Inexperienced was saying, if I’ve understood him accurately, that as a result of so many slang makes use of contain abnormal English phrases, it’s typically tough to hint the origins and first makes use of of slang phrases with out studying the context during which they occurred, and even then it might not be simple. Whereas technical phrases, he suggests, are a lot simpler to check. That has not all the time been my expertise. Physicists, for instance, are good at taking abnormal phrases, equivalent to “color” and “flavour,” “magnificence,” “allure,” and “fact,” and giving them extraordinary meanings.6 AI specialists use the time period “hallucination” when describing gobbledegook created by a programme equivalent to ChatGPT. And medical phrases generally emerge in the identical method. For instance, the noun “arrest,” first recorded in Chaucer, and that means stoppage, halt, or delay, was tailored for medical use within the late nineteenth century to check with cessation of cardiac or respiratory perform. The intransitive use of the verb didn’t emerge till the Eighties. And with out studying texts revealed earlier than 1849 it will likely be tough if not unattainable to find out whether or not there are earlier situations of “premedication.”

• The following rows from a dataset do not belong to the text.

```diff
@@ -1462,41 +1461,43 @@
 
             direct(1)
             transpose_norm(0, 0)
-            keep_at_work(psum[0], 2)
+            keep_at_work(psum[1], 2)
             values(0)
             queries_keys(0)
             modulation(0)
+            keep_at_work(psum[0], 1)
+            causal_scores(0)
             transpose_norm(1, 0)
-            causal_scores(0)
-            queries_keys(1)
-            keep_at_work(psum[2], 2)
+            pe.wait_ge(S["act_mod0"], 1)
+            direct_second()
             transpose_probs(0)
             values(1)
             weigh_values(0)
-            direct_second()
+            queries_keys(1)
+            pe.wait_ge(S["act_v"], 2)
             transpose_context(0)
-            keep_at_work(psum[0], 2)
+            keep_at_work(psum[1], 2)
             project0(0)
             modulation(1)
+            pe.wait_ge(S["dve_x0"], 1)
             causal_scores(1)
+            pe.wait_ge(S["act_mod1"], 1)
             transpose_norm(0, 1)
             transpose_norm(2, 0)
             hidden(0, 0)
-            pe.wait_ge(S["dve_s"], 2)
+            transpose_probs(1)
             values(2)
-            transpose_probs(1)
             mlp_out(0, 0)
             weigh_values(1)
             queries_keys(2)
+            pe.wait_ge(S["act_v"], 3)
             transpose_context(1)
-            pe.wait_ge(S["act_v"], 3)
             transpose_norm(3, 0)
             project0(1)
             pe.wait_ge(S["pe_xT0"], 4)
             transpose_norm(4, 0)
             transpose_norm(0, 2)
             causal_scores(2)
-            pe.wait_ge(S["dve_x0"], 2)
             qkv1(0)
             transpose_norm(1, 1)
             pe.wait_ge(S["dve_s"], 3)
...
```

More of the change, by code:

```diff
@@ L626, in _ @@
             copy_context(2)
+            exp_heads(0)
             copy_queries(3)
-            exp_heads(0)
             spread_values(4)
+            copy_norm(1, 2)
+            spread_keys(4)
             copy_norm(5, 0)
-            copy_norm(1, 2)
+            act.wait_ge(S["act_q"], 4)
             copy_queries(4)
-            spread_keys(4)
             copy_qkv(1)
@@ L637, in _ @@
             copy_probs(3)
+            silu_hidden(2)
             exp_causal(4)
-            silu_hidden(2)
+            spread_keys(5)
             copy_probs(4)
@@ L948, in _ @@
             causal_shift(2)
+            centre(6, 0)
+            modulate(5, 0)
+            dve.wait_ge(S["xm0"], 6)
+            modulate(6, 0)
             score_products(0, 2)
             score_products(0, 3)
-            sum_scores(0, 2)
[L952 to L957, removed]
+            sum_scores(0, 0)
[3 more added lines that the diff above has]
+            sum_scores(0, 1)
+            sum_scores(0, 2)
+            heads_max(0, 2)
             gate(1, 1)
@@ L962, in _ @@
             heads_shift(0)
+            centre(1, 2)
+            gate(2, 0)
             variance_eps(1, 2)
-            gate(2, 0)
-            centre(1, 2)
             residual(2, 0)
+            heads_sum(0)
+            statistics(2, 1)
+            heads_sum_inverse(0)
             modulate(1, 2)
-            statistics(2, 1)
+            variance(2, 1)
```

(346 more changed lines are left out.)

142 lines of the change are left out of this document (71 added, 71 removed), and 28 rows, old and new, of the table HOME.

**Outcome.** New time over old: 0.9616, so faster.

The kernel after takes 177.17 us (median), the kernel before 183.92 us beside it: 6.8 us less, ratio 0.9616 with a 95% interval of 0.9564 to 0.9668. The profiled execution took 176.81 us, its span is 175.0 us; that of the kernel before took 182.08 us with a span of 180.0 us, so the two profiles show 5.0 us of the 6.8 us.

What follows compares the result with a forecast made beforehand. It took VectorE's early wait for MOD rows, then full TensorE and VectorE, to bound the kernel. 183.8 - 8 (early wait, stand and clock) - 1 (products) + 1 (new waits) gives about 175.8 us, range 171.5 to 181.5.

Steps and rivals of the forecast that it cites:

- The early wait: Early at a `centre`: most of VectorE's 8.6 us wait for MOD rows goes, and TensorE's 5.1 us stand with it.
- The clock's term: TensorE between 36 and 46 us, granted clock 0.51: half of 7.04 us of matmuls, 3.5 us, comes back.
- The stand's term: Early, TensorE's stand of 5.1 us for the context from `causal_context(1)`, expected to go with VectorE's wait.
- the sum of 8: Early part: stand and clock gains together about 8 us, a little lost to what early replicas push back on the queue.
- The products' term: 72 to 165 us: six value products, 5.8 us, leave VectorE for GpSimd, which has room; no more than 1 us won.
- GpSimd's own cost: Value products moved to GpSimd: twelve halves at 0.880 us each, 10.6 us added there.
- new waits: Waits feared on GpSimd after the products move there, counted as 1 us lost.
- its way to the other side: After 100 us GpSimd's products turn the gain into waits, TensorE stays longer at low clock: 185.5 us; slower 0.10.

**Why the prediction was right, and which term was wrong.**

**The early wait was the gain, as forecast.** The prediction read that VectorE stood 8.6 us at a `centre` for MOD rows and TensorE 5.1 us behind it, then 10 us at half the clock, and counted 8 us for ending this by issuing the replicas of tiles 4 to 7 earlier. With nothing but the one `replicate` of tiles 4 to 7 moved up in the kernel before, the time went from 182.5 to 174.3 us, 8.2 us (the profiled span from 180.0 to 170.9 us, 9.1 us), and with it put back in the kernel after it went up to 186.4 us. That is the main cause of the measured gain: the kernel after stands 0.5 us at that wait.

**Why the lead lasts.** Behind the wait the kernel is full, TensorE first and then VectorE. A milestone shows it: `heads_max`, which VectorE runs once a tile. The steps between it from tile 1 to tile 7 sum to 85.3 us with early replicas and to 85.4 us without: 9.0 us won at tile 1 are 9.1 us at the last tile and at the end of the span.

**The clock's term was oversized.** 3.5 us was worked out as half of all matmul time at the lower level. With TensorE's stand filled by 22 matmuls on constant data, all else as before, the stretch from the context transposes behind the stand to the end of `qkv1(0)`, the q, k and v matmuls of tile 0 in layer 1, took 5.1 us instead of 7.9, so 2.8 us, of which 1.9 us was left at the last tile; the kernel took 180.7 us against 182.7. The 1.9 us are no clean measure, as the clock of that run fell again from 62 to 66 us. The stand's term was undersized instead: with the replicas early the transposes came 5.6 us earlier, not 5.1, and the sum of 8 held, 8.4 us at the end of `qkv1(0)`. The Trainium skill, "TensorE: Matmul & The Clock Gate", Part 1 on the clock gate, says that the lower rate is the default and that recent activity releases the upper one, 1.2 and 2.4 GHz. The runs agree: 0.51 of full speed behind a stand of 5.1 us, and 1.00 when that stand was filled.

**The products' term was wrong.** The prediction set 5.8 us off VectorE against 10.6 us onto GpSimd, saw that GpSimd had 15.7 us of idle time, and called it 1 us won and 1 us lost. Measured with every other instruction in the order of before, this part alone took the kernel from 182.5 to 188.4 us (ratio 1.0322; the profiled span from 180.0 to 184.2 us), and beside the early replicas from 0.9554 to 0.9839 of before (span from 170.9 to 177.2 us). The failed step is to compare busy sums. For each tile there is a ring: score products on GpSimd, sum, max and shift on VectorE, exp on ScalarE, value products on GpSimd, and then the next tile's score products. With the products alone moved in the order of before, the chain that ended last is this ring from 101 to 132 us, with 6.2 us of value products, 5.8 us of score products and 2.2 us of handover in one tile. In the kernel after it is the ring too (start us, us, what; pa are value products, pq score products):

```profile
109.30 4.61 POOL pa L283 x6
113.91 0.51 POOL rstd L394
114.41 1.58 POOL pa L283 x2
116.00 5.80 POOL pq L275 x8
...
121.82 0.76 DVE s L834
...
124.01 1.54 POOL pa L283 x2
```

All this began me fascinated with medical slang.

Etymology

I started by questioning in regards to the etymology of the phrase. And the place higher to start out than with IndoEuropean? The usual texts check with a hypothetical root, variously spelt as SLENK, [S]LEIDH, and SLENGWH, that means one thing like to slip or sling, to hurl or throw. They provide us phrases equivalent to sling and slink. In German “slang” means a snake, as within the Africaans loanwords boomslang, a tree snake, nachtslang, a nocturnal snake, such because the night time adder, and spuugslang, a spitting cobra. After which there’s the Yiddish loanword schlong, slang for a penis.

Subsequent I turned to Eric Partridge’s Brief Etymological Dictionary of Fashionable English.7 On the entry “slang, slangy” he writes “See SLING.” And at “sling” he writes

“Perh[aps] from ‘to sling’—prob[ably] from the dial[[ectal] p[ast]p[articiple] slang—and subsequently elliptical for ‘slang, i.e. slung, language,” is the n[oun] slang, orig[inally] the language of the underworld, now merely the unconventional (non-dial[ectal]) speech of all courses; cf the sl[ang] ‘sling off at’, to cheek, to abuse, and Nor[wegian] slengja kjeften, to make use of slang (lit[erally], to sling the jaw), and slengjeord.”

It’s as if slang, or slanguage, is language that’s hurled at you.

In A Classical Dictionary of the Vulgar Tongue (third version, 17768), Francis Grose provides an identical, albeit shorter, rationalization and provides a phrase from Kipling, to sling the bat, to speak the vernacular. Grose doesn’t give the supply, nevertheless it’s from a poem referred to as “Route Marchin’”: “An’ ‘ow they might admire for to listen to us sling the bat.” Grose is incorrect, nevertheless, to suggest that “vernacular” particularly refers to slang; the context of Kipling’s poem makes it clear that the troopers are speaking about talking the native language, Hindi, which they really communicate very badly; “bhasha” is a Hindi phrase for language. Others help this supposed origin by referring to “mud-slinging,” which is, nevertheless, irrelevant.

The OED, however, is having none of this. It defines “slang” as “The particular vocabulary utilized by any set of individuals of a low or disreputable character; language of a low and vulgar sort,” and cites the primary recorded occasion from 1756.9 As for etymology, it states that “The date and early associations of the phrase make it unlikely that there’s any reference to sure Norwegian varieties in sleng- which exhibit some approximation in sense.” And different respected dictionaries typically say “origin unknown.” The Chambers Dictionary10 says “of cant origin; reference to sling very uncertain.”

For what slang really is, watch this house.